The GrabMyo dataset contained a total of 32,207 samples of OH data from 43 healthy subjects with electrode location specified.
The preprocessing involved standardizing the format of the two datasets, including converting monopolar electrode data in GrabMyo to differential. The preprocessing pipeline was standard for a notoriously noisy signal like EMG, and is summarized below.
Each data repetition was windowed into windows of 152ms (38 samples) with a 116ms (29 samples) overlap, as it has been shown that a delay of less than 300ms is acceptable for real-time control of prostheses. Thus, the window size was chosen such that 3 windows of data could be acquired in 224ms and likely processed within said benchmark. Each window was then further segmented into 8ms samples with 4.8ms overlap using a Hamming kernel. Then, short-time Fourier Transform (STFT) was applied to each sub-segment and each channel, and, by taking the power of the STFT result, the extracted spectrogram presented a spatiotemporal representation of each EMG window across 3 timesteps and 10 frequencies. Principal component analysis (PCA) was then performed to reduce feature dimensions by taking only the top 25 principal components (PC) with highest explained variance. These were reshaped into a 5x5 matrix with the PCs spiraling outwards from the center in order of explained variance. Thus, each window of EMG data resulted in a 5x5 image with 5 channels that acted as input for the custom model.
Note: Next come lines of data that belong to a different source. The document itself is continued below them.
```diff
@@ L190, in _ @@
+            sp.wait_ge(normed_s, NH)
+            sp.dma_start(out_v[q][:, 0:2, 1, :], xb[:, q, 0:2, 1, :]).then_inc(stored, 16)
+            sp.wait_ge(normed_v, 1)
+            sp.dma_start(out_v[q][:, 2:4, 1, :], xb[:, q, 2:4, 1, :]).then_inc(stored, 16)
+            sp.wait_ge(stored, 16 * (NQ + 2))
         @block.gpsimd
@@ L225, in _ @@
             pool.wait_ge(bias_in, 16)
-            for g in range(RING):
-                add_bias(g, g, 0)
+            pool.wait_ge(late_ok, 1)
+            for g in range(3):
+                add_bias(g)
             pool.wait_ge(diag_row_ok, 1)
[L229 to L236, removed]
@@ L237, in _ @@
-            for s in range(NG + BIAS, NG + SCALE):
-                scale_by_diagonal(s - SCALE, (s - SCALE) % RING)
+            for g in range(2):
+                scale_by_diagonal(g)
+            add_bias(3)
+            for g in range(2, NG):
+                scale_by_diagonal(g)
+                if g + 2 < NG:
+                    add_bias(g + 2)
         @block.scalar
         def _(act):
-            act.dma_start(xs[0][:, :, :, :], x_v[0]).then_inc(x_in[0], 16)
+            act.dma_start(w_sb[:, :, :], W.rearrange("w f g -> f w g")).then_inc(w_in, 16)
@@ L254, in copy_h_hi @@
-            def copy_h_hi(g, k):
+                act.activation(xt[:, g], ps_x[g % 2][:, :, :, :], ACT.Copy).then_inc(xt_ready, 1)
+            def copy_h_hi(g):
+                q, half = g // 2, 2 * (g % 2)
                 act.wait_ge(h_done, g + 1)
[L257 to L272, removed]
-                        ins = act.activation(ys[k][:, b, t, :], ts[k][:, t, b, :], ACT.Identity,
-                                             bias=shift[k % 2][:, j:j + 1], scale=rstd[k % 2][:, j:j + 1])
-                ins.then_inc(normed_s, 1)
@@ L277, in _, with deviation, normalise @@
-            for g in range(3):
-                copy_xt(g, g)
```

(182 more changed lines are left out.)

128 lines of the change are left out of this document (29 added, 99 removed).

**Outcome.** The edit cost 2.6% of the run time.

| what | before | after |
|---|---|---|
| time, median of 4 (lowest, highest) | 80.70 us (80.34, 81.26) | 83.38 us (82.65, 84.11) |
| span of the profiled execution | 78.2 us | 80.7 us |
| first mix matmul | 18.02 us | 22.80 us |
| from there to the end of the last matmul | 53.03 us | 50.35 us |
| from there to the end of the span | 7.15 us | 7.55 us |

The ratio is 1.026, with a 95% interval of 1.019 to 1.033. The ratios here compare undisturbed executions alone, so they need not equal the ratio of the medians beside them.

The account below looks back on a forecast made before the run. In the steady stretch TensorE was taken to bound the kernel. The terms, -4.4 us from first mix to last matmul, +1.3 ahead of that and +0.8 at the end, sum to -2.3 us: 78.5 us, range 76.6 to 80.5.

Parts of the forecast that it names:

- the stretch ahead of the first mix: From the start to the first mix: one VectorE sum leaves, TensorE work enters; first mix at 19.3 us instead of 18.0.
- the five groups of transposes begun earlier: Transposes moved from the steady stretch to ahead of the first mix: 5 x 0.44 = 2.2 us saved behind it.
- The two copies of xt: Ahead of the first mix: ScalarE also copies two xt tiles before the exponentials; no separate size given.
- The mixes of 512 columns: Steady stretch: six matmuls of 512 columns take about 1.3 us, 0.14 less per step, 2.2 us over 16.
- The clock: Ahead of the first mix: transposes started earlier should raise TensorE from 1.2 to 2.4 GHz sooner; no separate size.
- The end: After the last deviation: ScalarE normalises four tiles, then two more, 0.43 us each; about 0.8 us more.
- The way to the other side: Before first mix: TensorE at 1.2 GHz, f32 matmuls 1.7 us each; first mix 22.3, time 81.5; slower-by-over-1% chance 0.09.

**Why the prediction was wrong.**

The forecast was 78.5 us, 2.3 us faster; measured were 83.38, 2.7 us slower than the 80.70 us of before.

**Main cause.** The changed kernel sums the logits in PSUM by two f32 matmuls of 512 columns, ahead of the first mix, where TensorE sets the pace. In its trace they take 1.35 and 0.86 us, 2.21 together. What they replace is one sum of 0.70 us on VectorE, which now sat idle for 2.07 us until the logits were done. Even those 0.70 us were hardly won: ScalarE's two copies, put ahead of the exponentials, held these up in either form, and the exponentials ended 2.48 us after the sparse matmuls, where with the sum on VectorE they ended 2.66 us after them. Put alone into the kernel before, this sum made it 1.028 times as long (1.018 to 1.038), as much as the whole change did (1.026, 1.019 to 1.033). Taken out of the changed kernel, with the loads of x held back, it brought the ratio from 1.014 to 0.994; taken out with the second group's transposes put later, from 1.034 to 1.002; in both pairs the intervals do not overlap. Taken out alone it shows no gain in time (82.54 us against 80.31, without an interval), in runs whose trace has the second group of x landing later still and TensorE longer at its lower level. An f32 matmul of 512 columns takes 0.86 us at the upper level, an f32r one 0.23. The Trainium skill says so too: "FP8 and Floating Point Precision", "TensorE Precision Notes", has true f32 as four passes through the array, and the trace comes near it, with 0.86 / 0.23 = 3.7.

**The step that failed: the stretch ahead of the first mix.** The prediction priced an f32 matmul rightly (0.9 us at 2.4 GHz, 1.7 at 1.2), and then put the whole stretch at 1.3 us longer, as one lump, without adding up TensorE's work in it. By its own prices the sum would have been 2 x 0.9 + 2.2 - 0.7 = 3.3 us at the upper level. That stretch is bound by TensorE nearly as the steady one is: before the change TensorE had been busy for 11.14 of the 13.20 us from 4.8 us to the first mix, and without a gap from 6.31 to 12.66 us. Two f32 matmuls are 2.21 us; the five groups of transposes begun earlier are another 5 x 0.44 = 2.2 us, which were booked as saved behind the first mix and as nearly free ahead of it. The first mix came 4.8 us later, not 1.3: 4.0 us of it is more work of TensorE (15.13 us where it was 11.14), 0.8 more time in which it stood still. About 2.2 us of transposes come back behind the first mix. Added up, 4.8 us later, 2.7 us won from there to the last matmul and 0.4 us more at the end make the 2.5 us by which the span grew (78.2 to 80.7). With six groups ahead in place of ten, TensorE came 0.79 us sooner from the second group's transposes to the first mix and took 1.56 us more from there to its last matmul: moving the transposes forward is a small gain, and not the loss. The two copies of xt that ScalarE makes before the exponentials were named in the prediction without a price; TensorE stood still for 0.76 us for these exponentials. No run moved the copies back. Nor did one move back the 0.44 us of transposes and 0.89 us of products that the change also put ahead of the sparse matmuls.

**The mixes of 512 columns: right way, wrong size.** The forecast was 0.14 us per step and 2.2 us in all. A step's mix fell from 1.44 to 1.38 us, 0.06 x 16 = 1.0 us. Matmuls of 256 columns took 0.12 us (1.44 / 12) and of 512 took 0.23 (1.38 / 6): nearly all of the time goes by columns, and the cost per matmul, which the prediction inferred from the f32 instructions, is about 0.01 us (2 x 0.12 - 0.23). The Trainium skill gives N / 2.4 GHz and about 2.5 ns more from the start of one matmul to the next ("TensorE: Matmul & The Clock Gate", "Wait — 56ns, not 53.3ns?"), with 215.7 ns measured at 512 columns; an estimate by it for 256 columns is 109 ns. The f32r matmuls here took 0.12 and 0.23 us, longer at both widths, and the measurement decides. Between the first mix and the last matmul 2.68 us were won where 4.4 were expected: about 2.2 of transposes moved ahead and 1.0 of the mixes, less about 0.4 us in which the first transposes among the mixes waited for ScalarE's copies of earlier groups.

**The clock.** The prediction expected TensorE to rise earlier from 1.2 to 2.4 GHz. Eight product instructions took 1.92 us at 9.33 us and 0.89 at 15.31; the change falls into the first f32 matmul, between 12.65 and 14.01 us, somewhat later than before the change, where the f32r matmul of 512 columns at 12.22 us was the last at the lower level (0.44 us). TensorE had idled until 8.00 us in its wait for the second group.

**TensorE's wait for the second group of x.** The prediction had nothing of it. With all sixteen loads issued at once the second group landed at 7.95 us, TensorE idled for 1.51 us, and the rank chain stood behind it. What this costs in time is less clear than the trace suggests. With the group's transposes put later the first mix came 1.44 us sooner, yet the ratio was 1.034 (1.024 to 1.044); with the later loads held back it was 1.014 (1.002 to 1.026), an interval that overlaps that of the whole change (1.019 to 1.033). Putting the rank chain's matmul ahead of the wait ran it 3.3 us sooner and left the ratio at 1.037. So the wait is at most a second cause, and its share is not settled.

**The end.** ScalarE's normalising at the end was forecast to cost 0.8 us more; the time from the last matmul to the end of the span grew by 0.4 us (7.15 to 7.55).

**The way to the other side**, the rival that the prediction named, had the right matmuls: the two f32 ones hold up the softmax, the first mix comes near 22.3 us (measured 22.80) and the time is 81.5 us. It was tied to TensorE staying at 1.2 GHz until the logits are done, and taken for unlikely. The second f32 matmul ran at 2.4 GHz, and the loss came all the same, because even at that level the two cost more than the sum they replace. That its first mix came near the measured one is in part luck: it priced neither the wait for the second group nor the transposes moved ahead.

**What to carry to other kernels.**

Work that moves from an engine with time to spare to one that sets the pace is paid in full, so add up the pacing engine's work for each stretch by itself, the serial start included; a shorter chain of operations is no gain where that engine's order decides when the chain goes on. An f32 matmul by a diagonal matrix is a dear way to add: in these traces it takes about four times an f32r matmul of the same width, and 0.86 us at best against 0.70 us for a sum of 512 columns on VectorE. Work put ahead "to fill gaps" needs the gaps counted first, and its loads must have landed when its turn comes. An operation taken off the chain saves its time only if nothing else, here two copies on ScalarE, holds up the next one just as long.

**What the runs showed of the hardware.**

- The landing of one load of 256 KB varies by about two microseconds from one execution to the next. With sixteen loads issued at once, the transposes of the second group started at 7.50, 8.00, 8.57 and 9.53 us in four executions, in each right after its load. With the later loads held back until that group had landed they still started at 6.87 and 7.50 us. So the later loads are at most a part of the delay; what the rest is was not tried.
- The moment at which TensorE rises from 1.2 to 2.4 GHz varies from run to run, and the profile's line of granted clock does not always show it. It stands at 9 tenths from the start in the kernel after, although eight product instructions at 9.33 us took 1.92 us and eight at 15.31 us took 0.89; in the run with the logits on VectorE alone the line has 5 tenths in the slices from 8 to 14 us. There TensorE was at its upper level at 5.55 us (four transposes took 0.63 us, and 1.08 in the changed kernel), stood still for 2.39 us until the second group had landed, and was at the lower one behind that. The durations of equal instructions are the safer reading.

The process is summarized below.
The custom convolutional neural network (CNN) model architecture is depicted below. It was trained to minimize the categorical cross-entropy loss function with class weights that were proportional to the frequency of classes in the dataset, to counteract class imbalances.
The training and optimization were performed on an NVIDIA T4 GPU. The workflow is shown below. After pre-training, The model was fine-tuned individually (subject-specific) to 4 repetitions of each test subject's data and evaluated on their remaining 3 repetitions.
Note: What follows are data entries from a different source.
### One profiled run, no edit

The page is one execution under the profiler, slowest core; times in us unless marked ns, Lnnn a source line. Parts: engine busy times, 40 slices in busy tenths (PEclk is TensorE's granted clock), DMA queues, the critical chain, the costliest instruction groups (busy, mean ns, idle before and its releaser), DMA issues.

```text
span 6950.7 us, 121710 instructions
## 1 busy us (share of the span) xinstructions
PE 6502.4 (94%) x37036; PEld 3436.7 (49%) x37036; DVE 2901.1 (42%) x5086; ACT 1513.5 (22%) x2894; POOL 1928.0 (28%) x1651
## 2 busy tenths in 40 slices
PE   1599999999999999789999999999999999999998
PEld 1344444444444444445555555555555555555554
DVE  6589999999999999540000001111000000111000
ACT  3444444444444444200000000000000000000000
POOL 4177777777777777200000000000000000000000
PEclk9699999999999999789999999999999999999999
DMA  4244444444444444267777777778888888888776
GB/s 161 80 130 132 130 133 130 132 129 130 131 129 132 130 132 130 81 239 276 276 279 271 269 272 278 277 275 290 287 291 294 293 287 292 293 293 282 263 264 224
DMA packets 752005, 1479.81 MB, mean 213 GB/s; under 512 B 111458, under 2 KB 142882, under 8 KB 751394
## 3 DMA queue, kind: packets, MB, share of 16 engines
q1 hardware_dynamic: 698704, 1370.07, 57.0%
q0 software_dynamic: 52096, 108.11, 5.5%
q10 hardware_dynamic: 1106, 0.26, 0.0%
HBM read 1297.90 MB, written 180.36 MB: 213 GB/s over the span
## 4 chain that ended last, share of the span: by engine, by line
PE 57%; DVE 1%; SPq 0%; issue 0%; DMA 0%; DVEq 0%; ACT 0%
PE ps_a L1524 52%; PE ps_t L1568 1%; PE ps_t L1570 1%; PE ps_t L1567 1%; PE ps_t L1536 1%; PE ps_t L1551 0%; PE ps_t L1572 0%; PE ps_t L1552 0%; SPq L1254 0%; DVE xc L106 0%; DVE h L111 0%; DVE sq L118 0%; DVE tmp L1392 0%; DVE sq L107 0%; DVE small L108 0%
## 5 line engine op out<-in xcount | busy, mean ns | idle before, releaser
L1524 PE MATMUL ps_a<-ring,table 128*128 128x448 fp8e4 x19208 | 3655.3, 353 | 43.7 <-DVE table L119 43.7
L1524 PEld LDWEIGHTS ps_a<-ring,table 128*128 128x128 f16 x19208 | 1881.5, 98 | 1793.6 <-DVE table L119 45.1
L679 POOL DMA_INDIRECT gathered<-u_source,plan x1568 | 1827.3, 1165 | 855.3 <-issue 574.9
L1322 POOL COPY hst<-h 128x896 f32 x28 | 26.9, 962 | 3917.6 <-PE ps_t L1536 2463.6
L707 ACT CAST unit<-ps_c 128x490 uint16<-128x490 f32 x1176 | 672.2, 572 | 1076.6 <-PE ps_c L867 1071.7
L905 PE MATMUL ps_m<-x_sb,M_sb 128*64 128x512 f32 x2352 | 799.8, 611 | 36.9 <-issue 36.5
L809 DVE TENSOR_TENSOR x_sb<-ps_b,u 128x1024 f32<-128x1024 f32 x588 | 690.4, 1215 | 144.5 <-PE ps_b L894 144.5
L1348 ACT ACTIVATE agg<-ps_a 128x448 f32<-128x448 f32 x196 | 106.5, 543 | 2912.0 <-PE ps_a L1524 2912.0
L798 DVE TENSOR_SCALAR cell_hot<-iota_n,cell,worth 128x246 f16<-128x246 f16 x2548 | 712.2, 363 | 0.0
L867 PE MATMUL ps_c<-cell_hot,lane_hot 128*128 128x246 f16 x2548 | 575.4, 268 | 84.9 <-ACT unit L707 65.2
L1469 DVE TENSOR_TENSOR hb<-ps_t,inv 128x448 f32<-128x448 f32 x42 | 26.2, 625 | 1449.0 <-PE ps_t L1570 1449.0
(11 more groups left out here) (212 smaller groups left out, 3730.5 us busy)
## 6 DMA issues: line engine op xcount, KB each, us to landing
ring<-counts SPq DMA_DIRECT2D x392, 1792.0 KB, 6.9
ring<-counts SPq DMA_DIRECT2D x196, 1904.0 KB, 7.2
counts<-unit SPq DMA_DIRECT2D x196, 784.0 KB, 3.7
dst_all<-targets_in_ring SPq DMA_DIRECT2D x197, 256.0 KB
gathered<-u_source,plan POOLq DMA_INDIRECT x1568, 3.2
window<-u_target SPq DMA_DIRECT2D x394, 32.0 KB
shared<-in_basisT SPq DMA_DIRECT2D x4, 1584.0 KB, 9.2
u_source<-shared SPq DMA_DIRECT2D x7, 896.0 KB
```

The model's performance on offline data was as follows:
For data collected from an actual SCI patient, the model's offline performance was a 75.9% macro F1-score on TVG and LP only labels.
The online performance on a healthy user was 70.1% macro F1-score.
The capstone project was finished but with some real-time deployment efforts and tuning still left as future work. Currently, the model was deployed onto a Jetson Nano microcontroller. This microcontroller receives EMG data from an OpenBCI Cyton Board that samples at 250 Hz. The next step is to create a finite-state machine (FSM) that properly connects the commands processed by the microcontroller to the linear actuators used for moving the finger components of the device. A proposed control flow diagram is presented below.
The decision-making requires each prediction on a window of data to have confidence for a grasp over a threshold (ex. 70%). Then, that prediction is entered into a 3-sample majority vote to help smooth the erroneous predictions made by rapid incoming signals. If there are 3 consecutive predictions made from the majority vote after a 9-sample buffer, then the command is sent to the FSM for actuation.
Note that the above proposed flow essentially requires 9 predictions to be made (9 windows) before a command is actuated. Thus, as the benchmark is to have real-time control occur in < 300 ms, it would require a change in the window size used. Or, since the current sampling board (Cyton) has a rate of 250 Hz, a board with a higher sampling rate (ex. 2 kHz) can acquire the 38 samples + 29 samples overlapped windows in much less time, which would fit the 300 ms cut-off.